Staphylococcus lugdunensis Urinary Tract Infection With Associated Neutropenic Fever.

We present a 62-year-old woman with a history of uterine cancer status post-total abdominal hysterectomy and bilateral salpingo-oophorectomy (TAH-BSO) on paclitaxel, who presented to the emergency department febrile at 101.7 Fahrenheit and complaining of fatigue and urinary incontinence. Laboratory testing revealed neutropenia and urinalysis showed elevated bacteria with minimal white blood cells, and negative leukocyte and negative nitrites. Urine cultures ultimately showed Staphylococcus lugdunensis with negative blood cultures. S. lugdunensis is a less frequently speciated Staphylococcus and has been increasingly found due to advances in identification using matrix-assisted laser desorption ionization time of flight mass spectrometry (MALDI-TOF MS). S. lugdunensis are Gram-positive cocci, nonsporulating, nonmotile, facultatively anaerobic, catalase-positive, coagulase-negative, oxidase-negative, delta-hemolytic organism. Traditionally, it is seen in skin and soft-tissue infections, as well as vascular infections, however, has minimal occurrences in urinary tract infections.

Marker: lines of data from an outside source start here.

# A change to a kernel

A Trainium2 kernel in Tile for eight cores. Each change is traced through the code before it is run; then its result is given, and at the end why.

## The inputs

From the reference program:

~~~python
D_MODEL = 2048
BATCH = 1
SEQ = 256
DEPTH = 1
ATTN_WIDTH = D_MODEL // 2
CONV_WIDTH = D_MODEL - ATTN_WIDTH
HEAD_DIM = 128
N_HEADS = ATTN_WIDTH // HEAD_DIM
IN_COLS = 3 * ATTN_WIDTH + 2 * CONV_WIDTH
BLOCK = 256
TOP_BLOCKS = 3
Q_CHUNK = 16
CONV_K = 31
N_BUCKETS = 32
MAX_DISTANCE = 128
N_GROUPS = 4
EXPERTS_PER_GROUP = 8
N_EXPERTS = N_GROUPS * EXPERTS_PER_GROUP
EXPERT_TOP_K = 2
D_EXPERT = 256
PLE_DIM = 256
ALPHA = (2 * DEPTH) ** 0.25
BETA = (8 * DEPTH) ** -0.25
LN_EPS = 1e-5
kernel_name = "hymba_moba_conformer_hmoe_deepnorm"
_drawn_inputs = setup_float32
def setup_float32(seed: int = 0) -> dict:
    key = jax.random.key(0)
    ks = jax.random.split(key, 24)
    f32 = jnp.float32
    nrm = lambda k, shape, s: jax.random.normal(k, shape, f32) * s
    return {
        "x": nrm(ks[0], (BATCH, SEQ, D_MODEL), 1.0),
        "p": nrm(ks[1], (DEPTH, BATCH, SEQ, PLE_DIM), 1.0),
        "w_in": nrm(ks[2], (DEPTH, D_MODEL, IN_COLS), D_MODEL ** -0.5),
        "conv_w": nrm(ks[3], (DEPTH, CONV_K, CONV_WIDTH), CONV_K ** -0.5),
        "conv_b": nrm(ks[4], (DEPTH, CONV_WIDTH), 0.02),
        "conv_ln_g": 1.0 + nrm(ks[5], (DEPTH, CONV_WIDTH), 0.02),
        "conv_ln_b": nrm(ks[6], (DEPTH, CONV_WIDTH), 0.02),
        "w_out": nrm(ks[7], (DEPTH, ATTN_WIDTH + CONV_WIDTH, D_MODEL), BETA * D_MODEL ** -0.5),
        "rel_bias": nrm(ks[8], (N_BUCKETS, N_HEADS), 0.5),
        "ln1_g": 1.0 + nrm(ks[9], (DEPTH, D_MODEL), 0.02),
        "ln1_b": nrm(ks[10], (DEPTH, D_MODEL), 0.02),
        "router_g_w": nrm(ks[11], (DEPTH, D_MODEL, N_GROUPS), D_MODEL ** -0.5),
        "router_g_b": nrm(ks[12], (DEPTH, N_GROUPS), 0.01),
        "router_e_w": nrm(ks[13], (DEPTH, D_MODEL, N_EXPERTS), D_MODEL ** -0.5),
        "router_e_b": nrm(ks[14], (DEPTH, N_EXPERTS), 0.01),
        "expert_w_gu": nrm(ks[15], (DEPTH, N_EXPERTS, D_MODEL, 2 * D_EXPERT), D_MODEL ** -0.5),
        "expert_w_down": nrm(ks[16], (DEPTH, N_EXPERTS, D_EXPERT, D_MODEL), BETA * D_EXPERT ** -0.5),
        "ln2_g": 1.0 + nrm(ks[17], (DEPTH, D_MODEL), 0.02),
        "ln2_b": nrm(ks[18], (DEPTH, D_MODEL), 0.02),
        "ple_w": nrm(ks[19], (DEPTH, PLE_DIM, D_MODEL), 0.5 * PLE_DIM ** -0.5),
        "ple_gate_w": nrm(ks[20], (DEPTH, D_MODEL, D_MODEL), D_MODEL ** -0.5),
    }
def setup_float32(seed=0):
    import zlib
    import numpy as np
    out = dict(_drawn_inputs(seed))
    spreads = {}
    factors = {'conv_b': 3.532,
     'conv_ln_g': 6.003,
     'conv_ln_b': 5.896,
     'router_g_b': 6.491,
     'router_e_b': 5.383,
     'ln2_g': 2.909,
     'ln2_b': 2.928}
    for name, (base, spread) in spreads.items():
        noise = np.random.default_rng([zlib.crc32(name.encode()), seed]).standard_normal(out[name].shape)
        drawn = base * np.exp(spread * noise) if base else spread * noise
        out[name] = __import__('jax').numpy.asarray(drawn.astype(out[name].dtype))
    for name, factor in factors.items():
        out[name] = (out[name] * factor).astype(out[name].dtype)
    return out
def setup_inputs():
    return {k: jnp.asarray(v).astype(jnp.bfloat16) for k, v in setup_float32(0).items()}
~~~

The risk of infection is increased in immunocompromised states and empiric treatment is warranted while waiting for definitive results. Our patient was started on cefepime, valacyclovir, fluconazole, and a single dose of vancomycin while in the emergency department. Worsening thrombocytopenia during her antibiotic course necessitated the re-evaluation of antibiotic agents which can cause thrombocytopenia. Subsequently, due to the patient's improved clinical status, and low risk of severe outcome, fluconazole and valacyclovir were discontinued, and cefepime was changed to ceftriaxone.

Introduction

Staphylococcus lugdunensis was discovered in France in 1988 and has been increasingly isolated over the past decades [1]. Based on 11 clinical strains, S. lugdunensis have been categorized as Gram-positive cocci, nonsporulating, nonmotile, facultatively anaerobic, catalase-positive, coagulase-negative, oxidase-negative, delta-hemolytic, and susceptible to novobiocin [1]. Since that time, S. lugdunensis has been found over the entire surface of the human skin, but more commonly in the inguinal folds and lower half of the body [2-3]. Studies showed that the most common clinical diagnoses were skin and soft-tissue infections (55.4%) and vascular-associated infections (17.4%) [4]. There are very few occurrences of this bacteria causing urinary tract infections (UTIs). [5] One large-scale study demonstrated that only 6% of urine specimens (31 of a total of 4,652) found S. lugdunensis, with the greatest prevalence in women aged 65 or older [6]. Typically, infections were thought to sprout from trauma or immunosuppression, however, they have been found in healthy individuals as well [5]. Notably, there has been an increased incidence of infections with S. lugdunensis since 2014, likely due to the introduction of the matrix-assisted laser desorption ionization time-of-flight mass spectrometry which has offered a revolutionary technique for the identification of bacteria [7].

Case presentation

Our patient is a 62-year-old female with a past medical history of uterine cancer status post-total abdominal hysterectomy-bilateral salpingo-oophorectomy (TAH-BSO), currently on paclitaxel (last therapy 10 days prior to admission), who presented to the hospital complaining of fatigue, fever, and urinary incontinence. Subsequent laboratory testing showed her to be neutropenic. Temperature max (Tmax) recorded at home was 101.7 degrees Fahrenheit, after which the patient took acetaminophen and presented to the hospital. Vitals, labs, urinalysis, urine culture, and blood cultures were ordered. Urinalysis showed elevated bacteria and minimal amounts of WBCs with no leukocyte esterase and no nitrates (Table 1). Cefepime, valaciclovir, fluconazole, and a single dose of vancomycin were started empirically in the emergency room. Following her 2nd day, Tmax peaked, and subsequently down-trended until she became afebrile on day 3. Filgrastim was administered on the 3rd hospital day and resulted in a transient increase in WBCs, with no effect on platelet count which had continued to decrease. Her urine culture on day 5 reported S. lugdunensis sensitive to ceftriaxone as well as minimal amounts of Enterococcus faecalis. Blood cultures returned negative. Due to our patient’s low risk for complication as determined by her Multinational Association for Supportive Care in Cancer (MASCC) score of 24, and Clinical Index of Stable Febrile Neutropenia (CISNE) score of 1, cefepime, valaciclovir, and fluconazole were discontinued due to their potential to decrease platelets, and ceftriaxone was started instead and continued for 4 more days [8-10]. WBCs dropped again between days 5 through 7, and platelets decreased between days 7 and 8. A second dose of filgrastim was administered on day 7 resulting in an up-trending WBC on day 8 and an up-trending platelet count on day 9. WBCs declined on day 9, however, the absolute neutrophil count (ANC) remained in the normal range. Following this, the patient continued to recover and was discharged off antibiotics.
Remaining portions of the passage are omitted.